The situation at the basolateral surface of the epithelium is less clear at this moment (Fig. 13). If Rhbg, which is assumed to be located basolaterally as in other animals(Verlander et al., 2003),functions as a NH₃ gas channel, H⁺ must enter the gill cell directly or as CO₂ which is subsequently hydrated to yield HCO₃^– and protons. Although Nakhoul and colleagues(Nakhoul et al., 2006)suggested that mouse Rhbg transported NH₄⁺, there is still much debate on what form of ammonia is transported by Rh proteins(Javelle et al., 2007). Also,it is not clear how Na⁺ leaves the gill cell and enters the bloodstream. Although Na⁺/K⁺-ATPase appears to be an appropriate candidate for Na⁺ transport, other NHE isoforms or Na⁺–HCO₃^– co-transport cannot be ruled out (Wood and Pärt,2000; Hirata et al.,2003; Perry et al.,2003; Scott et al.,2005).
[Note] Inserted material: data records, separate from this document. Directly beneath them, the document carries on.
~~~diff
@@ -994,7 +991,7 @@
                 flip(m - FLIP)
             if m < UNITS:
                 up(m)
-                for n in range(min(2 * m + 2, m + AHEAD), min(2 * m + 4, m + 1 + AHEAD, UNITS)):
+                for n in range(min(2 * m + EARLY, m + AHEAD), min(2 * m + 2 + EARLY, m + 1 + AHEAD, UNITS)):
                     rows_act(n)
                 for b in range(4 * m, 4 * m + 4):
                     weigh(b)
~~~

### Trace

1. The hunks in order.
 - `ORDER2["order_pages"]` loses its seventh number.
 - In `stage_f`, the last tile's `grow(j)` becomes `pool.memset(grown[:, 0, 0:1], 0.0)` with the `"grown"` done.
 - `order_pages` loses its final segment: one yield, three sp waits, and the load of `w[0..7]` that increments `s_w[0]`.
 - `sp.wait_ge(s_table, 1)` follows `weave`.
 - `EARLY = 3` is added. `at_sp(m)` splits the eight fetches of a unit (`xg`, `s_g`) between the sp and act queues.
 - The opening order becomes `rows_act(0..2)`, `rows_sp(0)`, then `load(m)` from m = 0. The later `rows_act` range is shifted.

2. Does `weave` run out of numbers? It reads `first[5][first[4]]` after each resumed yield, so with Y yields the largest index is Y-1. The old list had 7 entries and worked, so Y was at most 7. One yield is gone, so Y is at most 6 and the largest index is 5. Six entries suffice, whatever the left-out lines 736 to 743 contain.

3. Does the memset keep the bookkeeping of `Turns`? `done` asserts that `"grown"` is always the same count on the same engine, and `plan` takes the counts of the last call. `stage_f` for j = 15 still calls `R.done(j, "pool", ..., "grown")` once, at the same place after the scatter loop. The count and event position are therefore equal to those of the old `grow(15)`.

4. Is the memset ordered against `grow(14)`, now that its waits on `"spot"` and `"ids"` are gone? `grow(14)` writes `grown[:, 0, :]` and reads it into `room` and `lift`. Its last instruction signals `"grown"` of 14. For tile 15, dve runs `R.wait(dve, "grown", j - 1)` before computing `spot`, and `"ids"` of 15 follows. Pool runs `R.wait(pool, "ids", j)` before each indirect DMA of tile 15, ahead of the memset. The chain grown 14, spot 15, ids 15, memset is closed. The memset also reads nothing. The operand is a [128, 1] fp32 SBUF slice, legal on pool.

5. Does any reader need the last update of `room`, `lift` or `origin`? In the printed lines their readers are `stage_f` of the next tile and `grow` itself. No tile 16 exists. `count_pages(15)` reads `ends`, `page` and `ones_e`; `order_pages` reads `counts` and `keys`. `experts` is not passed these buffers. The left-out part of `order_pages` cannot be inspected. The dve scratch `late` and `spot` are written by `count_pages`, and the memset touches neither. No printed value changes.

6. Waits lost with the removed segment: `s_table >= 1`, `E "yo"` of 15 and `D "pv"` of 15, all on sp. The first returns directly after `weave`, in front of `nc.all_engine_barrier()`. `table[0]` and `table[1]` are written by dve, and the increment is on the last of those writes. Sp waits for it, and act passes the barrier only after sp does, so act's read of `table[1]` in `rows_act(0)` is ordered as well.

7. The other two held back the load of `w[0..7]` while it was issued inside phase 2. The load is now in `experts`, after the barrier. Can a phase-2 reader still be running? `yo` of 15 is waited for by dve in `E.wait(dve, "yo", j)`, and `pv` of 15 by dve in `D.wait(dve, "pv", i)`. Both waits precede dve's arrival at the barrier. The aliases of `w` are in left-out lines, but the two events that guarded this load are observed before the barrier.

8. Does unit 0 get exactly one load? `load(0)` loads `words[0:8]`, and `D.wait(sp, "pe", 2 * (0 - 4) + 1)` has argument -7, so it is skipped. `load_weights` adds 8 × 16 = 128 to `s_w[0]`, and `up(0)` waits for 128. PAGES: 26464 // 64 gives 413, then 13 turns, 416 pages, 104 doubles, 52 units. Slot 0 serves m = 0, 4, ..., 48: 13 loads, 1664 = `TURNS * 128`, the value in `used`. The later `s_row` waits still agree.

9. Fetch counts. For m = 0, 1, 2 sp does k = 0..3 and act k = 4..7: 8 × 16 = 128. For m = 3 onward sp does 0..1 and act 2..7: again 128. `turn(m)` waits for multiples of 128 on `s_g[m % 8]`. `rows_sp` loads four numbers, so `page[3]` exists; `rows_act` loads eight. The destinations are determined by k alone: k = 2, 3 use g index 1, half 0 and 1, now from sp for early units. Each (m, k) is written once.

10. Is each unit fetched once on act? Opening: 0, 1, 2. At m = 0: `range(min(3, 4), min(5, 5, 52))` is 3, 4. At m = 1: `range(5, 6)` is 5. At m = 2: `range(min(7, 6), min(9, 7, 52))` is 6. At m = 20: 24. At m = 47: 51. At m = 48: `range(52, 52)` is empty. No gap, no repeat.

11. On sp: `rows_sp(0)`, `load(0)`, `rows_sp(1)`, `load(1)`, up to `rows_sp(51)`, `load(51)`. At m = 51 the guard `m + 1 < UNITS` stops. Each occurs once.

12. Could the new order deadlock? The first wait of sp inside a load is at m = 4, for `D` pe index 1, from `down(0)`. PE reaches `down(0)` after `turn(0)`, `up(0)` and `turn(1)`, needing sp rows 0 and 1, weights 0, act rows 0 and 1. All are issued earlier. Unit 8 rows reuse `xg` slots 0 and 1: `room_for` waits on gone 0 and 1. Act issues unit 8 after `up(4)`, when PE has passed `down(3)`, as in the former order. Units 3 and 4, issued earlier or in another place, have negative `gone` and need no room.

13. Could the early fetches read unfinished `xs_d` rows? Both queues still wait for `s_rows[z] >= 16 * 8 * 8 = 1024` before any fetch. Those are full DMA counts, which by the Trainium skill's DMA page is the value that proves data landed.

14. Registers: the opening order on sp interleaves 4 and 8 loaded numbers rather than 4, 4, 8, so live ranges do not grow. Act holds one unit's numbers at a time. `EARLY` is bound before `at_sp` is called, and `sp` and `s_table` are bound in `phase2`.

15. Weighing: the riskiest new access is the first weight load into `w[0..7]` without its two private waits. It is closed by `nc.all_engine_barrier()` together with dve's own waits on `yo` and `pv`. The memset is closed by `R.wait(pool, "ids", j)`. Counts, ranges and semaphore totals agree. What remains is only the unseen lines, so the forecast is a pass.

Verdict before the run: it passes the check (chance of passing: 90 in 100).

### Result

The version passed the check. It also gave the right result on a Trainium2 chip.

Randall and Wright (Randall and Wright,1987; Randall and Wright,1989) and Wright et al.(Wright et al., 1989) proposed that ammonia excretion was facilitated by acidification of the gill boundary layer. The acidification was suggested to be partially brought about by hydration of CO₂ by carbonic anhydrase present in the mucus covering the apical side of the gill(Wright et al., 1986). At first glance, the reduction in carbonic anhydrase mRNA expression in the DSI after ammonia exposure (Fig. 7E) appears to contradict the previous model. However, it should be noted that exactly the same response was seen in rainbow trout gills in vivo following HEA (Nawata et al.,2007). The CA-2 investigated in both the present study and that of Nawata and colleagues (Nawata et al.,2007) is the intracellular isoform. It is not known whether the extracellular CA-4 was affected by ammonia exposure. We interpret the present results to indicate that, during ammonia exposure, CA-2 was down-regulated leading to less intracellular H⁺ production from CO₂hydration, so that H⁺ from NH₄⁺ could be preferentially exported by H⁺-ATPase or NHE-2(Fig. 13). The roles of various carbonic anhydrase isoforms in ammonia excretion require further investigation; therefore they have not been included in the current model(Fig. 13).

In conclusion, we report that the mRNA expression of different membrane transporters are regulated by ammonia and cortisol, individually as well as synergistically. We have also proposed an apical`Na⁺/NH₄⁺ exchange complex' consisting of several interacting membrane transporters. This model affirms the importance of non-ionic diffusion of NH₃ in ammonia excretion. It also explains the coupling phenomenon between ammonia excretion and Na⁺uptake. Given the toxicity of ammonia and the constant loss of Na⁺in freshwater fish, it is not surprising to find a sophisticated and yet flexible system to deal with ammonia excretion and Na⁺ uptake.